L’AK-47 ruisselait de sueur, la sueur du Professore. Ludovico allait-il mourir ainsi, d’une balle dans la tête, après tant d’années passées dans l’anonymat à défendre le Pays de la Liberté, et de la Poursuite du Bonheur ? A défendre le blockbuster et le film indépendant US, contre les vilenies crypto-communistes de la Politique des Auteurs ?
Mais l’homme se remit à parler, avec ce mauvais accent anglais attrapé sur les bancs de l’Université Patrice Lumumba :
– Che ne demande pas grand’ chose, Signor Professore ; nous zouhaitons chuste que vous breniez connaizance de ze Défédé. Le Maître de Guerre, the master of war, ou plutôt Heartbreak Ridge, de fotre tchampion Clint Eaztfood. Nous ferrons alors dans guel camp fous êtes, Professore !!
La menace du SPECTRE était réelle : Ferenc tenait en sa possession la femme et les enfants du Professore, et son intégrale Kubrick. La honte, au goût de bile, se glissa dans sa bouche quand il répondit, tête baissée :
– Je le regarderai la semaine prochaine.
Libéré de ses liens, le Professore fut jeté d’un combi Volkswagen au milieu de la nuit aux abords de Kreuzberg, les bas fonds de Berlin Ouest. Revenu à son bureau de Radio Free Europe, il inséra le DVD maudit dans son lecteur ; autant se débarrasser de la corvée tout de suite.
Karl Ferenc n’avait pas menti : il fallait choisir son camp. Seule une indéfectible fidélité à la Bannière Etoilée pouvait accepter d’intégrer Le Maître de Guerre à la filmo de Clint « Un Monde Parfait » Eastwood. Cette pitoyable parodie de Full Metal Jacket imitait grossièrement l’œuvre du Maître : une moitié consacrée à l’entraînement des Marines, une moitié invasion de La Grenade.
Eastwood faisant du Kubrick comique pour mieux démolir les démocraties occidentales, ça se tenait.
La première partie restait la plus savoureuse grâce aux dialogues, nourris du langage fleuri des marines ; par exemple cette gentille introduction du Sergent Highway : « If you ladies think that you can slip and slide just because your last sergeant was a pussy, well queer bait, you’re going to start acting like Marines right now! »
La partie militaire était très faiblarde ; visiblement Eastwood surfait sur les énormes moyens mis à sa disposition par l’armée américaine : porte-avion en manœuvre, débarquement de chars amphibies, hélicos en vadrouille. Mais quand il s’agissait de filmer des vrais combats, Clint était pitoyable : au mieux, la version téléfilm de Commando, diffusée par AB1 vers 3h du matin.

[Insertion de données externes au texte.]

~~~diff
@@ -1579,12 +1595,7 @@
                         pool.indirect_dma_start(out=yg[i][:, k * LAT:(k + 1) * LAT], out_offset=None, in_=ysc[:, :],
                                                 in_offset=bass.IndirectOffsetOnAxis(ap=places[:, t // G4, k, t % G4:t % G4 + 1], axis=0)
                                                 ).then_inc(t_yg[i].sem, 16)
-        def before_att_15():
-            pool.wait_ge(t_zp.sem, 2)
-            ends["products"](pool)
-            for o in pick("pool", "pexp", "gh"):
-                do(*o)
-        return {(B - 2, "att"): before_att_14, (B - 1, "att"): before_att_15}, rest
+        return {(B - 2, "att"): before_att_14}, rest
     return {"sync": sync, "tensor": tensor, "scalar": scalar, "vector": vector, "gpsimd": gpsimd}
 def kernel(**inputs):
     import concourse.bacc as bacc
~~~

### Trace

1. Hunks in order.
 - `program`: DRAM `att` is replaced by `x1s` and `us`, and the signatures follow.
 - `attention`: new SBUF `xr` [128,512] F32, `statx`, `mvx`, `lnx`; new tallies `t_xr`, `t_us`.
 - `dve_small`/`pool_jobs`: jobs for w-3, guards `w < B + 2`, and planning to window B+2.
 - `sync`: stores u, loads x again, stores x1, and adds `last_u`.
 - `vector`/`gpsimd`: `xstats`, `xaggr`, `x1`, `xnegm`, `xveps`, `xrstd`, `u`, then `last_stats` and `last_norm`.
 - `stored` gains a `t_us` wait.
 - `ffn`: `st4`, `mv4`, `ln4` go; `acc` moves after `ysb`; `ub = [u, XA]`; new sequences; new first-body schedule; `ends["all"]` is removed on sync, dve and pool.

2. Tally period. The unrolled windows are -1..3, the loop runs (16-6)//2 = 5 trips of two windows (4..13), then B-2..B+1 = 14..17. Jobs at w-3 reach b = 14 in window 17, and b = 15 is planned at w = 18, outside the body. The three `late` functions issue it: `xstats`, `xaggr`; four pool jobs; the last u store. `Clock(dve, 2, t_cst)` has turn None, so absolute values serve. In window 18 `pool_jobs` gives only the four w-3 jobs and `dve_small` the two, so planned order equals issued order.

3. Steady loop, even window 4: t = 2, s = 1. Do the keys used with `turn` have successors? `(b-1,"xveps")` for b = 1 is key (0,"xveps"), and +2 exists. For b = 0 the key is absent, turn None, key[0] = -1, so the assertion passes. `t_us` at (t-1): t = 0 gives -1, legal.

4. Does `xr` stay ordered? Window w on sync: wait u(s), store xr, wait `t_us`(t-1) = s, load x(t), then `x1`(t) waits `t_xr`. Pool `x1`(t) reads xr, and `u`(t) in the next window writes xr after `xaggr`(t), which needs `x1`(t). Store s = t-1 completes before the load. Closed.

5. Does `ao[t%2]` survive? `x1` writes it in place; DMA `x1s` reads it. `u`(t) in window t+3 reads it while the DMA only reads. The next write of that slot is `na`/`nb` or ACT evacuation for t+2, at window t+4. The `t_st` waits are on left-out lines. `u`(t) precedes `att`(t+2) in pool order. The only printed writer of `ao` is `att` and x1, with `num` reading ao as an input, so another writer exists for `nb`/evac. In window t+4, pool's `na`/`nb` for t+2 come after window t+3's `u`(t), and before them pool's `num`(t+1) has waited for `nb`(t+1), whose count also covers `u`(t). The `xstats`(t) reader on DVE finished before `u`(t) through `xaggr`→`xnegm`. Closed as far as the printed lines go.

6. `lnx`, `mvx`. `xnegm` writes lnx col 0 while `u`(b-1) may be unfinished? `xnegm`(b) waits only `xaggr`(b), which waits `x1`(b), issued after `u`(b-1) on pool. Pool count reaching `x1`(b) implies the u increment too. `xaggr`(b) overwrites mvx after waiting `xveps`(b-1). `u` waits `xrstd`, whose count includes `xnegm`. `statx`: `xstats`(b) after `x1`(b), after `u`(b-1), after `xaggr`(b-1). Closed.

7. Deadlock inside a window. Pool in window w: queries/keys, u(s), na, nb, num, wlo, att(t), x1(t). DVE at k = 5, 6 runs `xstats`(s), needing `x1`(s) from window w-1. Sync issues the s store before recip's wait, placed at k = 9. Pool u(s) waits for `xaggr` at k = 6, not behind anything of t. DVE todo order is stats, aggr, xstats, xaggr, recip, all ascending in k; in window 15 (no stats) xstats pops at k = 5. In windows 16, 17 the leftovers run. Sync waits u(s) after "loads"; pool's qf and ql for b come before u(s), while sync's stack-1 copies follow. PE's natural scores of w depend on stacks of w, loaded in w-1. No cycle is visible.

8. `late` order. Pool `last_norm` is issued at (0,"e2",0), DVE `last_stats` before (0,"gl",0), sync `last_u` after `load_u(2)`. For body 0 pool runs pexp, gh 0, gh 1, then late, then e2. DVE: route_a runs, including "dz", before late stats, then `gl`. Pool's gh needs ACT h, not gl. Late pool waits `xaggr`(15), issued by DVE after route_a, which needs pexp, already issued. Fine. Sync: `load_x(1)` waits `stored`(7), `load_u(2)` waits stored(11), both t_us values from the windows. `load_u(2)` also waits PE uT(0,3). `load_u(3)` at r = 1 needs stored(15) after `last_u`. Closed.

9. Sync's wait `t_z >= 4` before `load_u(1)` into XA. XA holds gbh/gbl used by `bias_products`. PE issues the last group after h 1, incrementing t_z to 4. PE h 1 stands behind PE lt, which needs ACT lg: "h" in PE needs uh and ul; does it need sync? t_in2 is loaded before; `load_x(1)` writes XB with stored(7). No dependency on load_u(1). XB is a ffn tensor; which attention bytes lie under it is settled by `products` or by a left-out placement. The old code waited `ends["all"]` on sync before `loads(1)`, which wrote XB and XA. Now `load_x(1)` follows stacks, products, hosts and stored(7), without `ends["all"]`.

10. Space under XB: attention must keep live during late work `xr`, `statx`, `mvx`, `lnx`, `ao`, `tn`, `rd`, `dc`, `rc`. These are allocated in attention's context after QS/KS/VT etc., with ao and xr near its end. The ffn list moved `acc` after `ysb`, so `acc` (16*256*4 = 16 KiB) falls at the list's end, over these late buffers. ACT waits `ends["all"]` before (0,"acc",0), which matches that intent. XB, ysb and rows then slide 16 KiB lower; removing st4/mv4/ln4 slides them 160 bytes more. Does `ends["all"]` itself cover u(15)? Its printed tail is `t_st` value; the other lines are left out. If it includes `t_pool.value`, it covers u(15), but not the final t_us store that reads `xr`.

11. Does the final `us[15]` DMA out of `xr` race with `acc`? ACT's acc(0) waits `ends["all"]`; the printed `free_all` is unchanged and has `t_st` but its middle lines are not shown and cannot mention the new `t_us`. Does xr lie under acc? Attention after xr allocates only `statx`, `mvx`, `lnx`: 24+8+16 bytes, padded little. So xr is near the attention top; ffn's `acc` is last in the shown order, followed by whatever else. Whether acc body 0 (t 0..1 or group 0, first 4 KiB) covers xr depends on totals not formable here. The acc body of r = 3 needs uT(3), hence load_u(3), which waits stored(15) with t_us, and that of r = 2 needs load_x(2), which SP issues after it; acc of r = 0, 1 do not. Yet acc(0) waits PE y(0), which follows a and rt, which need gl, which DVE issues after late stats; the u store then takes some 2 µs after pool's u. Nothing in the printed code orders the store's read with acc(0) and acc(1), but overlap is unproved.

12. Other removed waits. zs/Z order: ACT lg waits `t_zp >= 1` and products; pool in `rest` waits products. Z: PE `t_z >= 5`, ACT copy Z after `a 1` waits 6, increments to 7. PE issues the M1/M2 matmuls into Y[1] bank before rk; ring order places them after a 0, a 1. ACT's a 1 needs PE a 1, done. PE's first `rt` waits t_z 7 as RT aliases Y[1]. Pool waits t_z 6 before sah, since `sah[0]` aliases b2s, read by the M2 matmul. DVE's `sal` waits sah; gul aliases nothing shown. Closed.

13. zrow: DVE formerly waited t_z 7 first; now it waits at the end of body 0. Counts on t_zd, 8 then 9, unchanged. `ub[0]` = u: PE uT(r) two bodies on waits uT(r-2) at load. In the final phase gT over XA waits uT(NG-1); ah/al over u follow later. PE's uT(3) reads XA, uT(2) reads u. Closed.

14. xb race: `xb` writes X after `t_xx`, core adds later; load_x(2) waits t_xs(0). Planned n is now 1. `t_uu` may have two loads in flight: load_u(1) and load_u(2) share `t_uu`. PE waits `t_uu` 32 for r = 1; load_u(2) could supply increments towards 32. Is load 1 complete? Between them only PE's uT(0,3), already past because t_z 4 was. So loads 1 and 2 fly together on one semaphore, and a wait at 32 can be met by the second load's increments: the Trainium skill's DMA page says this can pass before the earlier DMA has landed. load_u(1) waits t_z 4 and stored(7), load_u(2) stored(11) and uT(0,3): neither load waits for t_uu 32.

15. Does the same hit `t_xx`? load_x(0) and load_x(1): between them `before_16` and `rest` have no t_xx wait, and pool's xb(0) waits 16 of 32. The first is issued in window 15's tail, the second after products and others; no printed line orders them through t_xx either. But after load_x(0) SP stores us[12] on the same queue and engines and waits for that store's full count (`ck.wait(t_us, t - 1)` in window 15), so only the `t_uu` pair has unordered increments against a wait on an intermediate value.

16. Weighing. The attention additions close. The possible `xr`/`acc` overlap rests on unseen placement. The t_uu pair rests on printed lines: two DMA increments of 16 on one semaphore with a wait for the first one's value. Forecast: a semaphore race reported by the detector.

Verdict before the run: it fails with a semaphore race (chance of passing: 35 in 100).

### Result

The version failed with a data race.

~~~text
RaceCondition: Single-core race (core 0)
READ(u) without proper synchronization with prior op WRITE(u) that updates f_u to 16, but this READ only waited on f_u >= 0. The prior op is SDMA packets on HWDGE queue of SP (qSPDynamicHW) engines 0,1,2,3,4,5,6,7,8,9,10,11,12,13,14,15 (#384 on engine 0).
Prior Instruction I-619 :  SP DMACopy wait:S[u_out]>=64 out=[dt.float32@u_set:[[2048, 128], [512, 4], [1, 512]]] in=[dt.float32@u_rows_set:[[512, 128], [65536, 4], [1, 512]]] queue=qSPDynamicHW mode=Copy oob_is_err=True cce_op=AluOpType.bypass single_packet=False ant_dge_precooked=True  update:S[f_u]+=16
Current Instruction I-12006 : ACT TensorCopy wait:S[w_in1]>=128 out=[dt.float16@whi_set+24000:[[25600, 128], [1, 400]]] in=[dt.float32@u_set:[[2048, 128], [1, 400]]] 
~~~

Pour le reste, le message de propagande était clair : le Sergent Highway était dur mais juste (façon Officier et Gentleman) ; il formait ses grunts à la dure, parce que c’était la seule voie pour survivre au combat. Ses hommes, au départ une bande de voyous dégénérés (à l’image de Mario van Peebles, improbable rappeur guitariste et marine), devenait une troupe disciplinée qui adorait son sergent et le défendait contre, évidemment, la bureaucratie galopante et les officiers technocrates. Vieille antienne. Tout le contraire donc de Full Metal Jacket, pour ceux qui ont des yeux pour voir.
Le Professore éteignit son magnétoscope de fabrication japonaise. Un bref coup d’œil au DVD ne fit que confirmer ses doutes : selon la jaquette, Le Maître de Guerre était sorti en 1986, un an avant Full Metal Jacket. Décidément, les communistes ne reculaient devant rien. C’était à vrai dire parfaitement imité. Le citoyen lambda ne saurait jamais que Kubrick avait été copié par le petit maître de Carmel.
Le Professore sourit. A vrai dire, la situation n’était pas si catastrophique : les russes n’avaient pas d’armes de destruction massives capable de lutter contre les missiles à têtes kubrickiennes multiples. La propagande anti-américaine, pernicieusement cachée au sein d’un film des plus républicains, ne risquait au mieux que de déclencher des rires dans les salles obscures.
Ludovico s’alluma un Lucky Strike. Il prit une brève inspiration, décrocha son téléphone et composa le numéro de Ferenc.